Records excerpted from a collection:
=-=-=
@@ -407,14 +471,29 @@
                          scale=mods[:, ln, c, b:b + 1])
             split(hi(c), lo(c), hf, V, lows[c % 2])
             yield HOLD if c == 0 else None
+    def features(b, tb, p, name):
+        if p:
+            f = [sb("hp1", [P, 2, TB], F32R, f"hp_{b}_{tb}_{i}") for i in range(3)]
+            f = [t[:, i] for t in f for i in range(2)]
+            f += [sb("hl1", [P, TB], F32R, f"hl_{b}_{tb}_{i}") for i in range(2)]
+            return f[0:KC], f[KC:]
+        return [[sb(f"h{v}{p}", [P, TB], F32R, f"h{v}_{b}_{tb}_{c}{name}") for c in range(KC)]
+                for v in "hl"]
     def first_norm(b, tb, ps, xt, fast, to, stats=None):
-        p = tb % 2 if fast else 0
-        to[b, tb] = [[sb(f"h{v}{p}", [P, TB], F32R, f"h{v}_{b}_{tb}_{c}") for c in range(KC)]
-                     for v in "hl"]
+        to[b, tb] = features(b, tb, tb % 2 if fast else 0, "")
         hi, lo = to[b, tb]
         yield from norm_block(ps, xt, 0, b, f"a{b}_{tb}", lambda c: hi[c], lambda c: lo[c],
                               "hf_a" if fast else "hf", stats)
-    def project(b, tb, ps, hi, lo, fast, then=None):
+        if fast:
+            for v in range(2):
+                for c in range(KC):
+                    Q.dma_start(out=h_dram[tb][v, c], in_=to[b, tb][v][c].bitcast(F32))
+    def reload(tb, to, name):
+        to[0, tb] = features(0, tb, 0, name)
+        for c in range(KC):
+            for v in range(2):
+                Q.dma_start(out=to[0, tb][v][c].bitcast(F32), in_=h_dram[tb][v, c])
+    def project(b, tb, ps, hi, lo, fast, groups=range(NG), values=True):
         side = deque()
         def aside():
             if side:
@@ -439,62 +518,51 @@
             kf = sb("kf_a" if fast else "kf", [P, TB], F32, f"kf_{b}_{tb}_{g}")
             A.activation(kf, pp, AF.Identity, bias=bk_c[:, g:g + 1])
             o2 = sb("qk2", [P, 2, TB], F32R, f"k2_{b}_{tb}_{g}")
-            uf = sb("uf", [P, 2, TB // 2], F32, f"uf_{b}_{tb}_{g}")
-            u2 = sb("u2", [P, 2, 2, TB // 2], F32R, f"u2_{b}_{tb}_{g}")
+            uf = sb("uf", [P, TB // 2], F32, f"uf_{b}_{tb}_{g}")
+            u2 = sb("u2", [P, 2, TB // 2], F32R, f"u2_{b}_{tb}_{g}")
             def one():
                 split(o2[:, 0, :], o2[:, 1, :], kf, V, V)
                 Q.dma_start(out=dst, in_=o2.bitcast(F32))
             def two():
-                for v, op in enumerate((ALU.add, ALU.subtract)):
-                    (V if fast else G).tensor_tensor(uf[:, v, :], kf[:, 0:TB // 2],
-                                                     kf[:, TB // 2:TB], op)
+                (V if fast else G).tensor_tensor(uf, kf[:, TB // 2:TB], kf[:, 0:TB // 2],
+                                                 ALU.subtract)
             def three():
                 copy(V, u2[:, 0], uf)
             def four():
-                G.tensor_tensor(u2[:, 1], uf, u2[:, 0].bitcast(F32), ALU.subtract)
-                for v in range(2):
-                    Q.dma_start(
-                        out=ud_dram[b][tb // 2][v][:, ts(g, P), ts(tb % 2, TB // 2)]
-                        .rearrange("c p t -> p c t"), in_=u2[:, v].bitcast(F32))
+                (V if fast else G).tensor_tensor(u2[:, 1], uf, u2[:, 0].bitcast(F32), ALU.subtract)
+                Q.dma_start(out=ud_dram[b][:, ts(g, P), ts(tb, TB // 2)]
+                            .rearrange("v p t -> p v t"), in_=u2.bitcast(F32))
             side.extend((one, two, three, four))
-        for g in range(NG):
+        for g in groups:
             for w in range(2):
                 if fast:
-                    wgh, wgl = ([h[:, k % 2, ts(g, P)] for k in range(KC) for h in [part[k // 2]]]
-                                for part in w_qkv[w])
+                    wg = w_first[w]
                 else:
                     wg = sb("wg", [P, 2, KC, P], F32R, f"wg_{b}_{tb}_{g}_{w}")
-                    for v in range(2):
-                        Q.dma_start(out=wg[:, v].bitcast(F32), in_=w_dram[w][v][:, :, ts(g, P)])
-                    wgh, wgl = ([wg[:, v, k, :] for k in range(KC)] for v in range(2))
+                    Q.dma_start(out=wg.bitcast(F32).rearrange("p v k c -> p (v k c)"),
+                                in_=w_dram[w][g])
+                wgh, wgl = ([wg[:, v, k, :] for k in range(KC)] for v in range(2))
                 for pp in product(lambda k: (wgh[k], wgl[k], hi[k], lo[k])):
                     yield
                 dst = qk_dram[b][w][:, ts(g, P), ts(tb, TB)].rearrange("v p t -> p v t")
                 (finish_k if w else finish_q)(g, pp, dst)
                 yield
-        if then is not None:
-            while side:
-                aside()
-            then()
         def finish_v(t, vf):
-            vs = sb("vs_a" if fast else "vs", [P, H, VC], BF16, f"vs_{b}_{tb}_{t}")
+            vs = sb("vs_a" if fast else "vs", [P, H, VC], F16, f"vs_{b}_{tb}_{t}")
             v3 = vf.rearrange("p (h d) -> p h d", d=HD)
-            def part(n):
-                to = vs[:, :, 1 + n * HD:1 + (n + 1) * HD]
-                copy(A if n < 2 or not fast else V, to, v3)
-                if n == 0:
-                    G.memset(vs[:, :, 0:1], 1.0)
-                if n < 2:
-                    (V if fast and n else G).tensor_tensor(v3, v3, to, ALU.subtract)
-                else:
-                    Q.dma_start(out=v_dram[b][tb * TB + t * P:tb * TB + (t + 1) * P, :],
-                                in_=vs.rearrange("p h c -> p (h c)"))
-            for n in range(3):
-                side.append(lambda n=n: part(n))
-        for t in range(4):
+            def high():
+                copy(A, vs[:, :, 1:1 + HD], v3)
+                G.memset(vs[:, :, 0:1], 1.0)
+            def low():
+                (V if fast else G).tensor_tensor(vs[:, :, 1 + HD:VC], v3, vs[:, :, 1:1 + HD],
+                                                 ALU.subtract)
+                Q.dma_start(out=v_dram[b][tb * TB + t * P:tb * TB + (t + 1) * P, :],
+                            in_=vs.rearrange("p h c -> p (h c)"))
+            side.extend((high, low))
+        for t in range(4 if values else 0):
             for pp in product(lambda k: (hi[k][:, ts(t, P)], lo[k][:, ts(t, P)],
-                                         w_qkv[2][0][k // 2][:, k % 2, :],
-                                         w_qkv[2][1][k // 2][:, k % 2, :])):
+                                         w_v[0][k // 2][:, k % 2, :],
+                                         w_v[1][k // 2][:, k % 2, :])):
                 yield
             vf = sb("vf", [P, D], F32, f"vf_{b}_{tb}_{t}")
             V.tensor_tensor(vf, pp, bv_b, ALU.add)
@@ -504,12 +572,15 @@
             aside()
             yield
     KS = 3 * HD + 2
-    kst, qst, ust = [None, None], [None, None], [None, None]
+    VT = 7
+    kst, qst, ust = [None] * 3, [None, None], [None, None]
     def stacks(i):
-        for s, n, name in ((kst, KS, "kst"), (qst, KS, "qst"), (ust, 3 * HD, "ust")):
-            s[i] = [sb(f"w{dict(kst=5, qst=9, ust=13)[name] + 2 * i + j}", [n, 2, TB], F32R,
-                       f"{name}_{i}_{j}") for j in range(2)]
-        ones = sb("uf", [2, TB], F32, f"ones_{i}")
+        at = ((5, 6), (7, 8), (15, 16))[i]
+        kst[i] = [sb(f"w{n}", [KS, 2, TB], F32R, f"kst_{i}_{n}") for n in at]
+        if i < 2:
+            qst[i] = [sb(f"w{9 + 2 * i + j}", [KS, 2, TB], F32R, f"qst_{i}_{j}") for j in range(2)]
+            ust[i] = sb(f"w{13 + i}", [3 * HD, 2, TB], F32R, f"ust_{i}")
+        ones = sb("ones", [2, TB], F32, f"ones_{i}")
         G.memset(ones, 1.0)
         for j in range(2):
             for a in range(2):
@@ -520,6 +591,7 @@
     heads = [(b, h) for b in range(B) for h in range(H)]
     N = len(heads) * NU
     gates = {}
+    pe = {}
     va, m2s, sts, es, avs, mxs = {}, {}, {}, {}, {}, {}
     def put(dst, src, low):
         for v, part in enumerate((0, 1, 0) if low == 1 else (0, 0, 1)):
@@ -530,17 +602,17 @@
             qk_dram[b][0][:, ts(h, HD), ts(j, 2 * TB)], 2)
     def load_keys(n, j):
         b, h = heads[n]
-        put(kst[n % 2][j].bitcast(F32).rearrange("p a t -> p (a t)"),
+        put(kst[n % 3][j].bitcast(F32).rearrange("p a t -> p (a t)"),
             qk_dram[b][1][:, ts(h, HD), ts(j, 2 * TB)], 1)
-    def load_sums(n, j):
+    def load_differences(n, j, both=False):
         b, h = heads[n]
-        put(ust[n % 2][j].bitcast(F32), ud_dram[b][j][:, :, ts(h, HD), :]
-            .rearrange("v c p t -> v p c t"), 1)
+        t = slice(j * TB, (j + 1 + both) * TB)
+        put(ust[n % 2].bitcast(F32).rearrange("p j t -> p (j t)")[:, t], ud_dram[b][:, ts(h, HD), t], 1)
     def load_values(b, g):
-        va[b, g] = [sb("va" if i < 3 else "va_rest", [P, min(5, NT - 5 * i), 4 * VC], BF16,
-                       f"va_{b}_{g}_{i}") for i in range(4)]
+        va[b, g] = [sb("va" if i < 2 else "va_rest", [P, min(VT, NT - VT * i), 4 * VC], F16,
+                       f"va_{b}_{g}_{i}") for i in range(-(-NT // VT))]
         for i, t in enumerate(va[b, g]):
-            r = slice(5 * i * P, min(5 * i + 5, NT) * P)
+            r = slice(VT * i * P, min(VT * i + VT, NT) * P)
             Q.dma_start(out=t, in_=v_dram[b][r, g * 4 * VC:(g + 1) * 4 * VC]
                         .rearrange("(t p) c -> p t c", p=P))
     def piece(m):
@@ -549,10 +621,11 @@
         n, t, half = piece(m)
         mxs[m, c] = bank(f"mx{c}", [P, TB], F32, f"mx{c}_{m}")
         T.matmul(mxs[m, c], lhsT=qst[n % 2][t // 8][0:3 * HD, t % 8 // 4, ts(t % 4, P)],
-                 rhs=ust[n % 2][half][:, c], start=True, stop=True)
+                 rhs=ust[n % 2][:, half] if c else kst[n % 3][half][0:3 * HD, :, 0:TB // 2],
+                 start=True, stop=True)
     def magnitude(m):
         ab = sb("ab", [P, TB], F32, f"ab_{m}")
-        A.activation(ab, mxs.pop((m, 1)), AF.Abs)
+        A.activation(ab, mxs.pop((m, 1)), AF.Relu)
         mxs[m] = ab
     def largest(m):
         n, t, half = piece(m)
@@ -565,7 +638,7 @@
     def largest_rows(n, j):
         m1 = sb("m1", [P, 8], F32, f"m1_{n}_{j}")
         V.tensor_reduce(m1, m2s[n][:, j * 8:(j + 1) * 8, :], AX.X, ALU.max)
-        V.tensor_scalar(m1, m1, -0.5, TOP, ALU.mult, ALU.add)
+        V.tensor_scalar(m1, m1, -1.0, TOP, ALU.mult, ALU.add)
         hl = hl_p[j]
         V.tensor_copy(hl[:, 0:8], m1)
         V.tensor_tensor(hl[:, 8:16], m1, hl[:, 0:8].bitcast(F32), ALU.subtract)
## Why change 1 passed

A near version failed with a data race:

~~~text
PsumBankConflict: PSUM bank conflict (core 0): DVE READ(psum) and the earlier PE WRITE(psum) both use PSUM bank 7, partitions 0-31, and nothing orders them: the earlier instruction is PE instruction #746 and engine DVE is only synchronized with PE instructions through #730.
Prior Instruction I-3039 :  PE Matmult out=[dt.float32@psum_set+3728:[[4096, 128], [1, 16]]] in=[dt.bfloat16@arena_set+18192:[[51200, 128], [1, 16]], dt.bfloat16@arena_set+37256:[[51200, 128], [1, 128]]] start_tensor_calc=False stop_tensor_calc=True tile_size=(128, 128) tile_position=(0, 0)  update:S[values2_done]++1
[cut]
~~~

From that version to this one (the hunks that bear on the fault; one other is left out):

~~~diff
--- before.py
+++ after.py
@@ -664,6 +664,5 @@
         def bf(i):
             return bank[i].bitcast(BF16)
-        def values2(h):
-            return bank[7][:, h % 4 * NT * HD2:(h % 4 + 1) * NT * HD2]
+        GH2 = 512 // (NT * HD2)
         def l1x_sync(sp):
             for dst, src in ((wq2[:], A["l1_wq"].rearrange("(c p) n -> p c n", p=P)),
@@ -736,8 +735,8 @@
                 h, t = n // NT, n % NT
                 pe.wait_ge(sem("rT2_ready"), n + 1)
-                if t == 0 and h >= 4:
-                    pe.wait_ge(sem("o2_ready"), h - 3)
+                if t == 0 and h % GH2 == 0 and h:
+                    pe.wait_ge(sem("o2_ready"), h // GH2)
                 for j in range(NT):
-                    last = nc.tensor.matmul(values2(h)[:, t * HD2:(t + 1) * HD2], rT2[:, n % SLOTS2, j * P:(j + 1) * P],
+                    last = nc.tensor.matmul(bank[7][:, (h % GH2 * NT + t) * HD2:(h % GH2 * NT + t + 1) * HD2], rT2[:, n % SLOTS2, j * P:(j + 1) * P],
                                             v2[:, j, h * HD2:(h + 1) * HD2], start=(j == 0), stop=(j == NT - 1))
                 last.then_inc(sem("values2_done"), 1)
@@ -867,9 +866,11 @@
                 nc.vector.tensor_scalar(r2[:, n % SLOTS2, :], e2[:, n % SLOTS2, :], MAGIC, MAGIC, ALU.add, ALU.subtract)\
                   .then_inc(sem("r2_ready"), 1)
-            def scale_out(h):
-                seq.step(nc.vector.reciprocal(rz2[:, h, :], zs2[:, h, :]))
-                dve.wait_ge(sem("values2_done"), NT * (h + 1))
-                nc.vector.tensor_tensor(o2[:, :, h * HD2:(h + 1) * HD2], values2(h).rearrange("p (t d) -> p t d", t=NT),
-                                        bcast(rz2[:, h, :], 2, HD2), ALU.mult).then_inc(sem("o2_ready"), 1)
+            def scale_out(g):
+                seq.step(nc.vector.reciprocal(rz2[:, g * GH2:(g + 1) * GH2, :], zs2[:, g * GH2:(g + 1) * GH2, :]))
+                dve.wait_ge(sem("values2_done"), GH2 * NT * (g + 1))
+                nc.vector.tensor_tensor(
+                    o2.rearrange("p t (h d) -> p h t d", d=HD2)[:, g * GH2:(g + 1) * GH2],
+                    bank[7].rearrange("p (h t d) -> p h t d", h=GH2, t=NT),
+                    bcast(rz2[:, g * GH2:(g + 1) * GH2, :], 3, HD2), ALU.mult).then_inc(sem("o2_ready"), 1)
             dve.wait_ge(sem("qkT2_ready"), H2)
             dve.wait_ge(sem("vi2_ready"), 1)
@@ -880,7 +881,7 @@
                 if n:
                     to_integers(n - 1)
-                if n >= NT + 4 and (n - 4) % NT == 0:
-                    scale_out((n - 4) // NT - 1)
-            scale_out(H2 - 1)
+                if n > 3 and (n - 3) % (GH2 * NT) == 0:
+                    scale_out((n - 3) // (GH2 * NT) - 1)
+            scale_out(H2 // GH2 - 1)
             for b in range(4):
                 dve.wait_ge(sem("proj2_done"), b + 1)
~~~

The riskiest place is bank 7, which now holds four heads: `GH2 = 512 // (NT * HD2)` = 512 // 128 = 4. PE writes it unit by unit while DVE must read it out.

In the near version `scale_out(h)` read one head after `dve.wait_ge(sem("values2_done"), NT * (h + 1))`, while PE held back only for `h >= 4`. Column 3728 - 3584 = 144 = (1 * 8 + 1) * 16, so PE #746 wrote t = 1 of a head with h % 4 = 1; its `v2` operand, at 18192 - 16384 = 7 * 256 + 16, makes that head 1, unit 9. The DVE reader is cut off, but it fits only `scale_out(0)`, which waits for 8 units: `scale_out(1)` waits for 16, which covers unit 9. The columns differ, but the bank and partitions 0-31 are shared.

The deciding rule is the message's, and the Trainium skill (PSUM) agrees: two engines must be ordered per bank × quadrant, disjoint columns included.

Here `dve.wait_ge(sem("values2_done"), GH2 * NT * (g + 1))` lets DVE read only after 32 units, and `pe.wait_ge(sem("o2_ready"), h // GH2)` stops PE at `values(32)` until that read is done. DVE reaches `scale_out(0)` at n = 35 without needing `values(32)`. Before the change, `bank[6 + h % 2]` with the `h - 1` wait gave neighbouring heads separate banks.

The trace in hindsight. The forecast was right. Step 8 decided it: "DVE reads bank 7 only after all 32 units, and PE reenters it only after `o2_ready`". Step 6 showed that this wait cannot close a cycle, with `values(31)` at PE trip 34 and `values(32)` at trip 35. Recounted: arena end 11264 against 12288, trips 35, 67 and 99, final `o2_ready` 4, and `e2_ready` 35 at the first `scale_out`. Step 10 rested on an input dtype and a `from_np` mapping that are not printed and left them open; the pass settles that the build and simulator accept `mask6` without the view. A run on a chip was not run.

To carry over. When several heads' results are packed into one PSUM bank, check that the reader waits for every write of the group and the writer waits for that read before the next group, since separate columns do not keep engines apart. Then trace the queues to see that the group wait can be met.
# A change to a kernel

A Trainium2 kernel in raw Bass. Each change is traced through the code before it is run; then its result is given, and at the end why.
=-=-=
Only the number is wanted: how many lines above include the word "change"?

4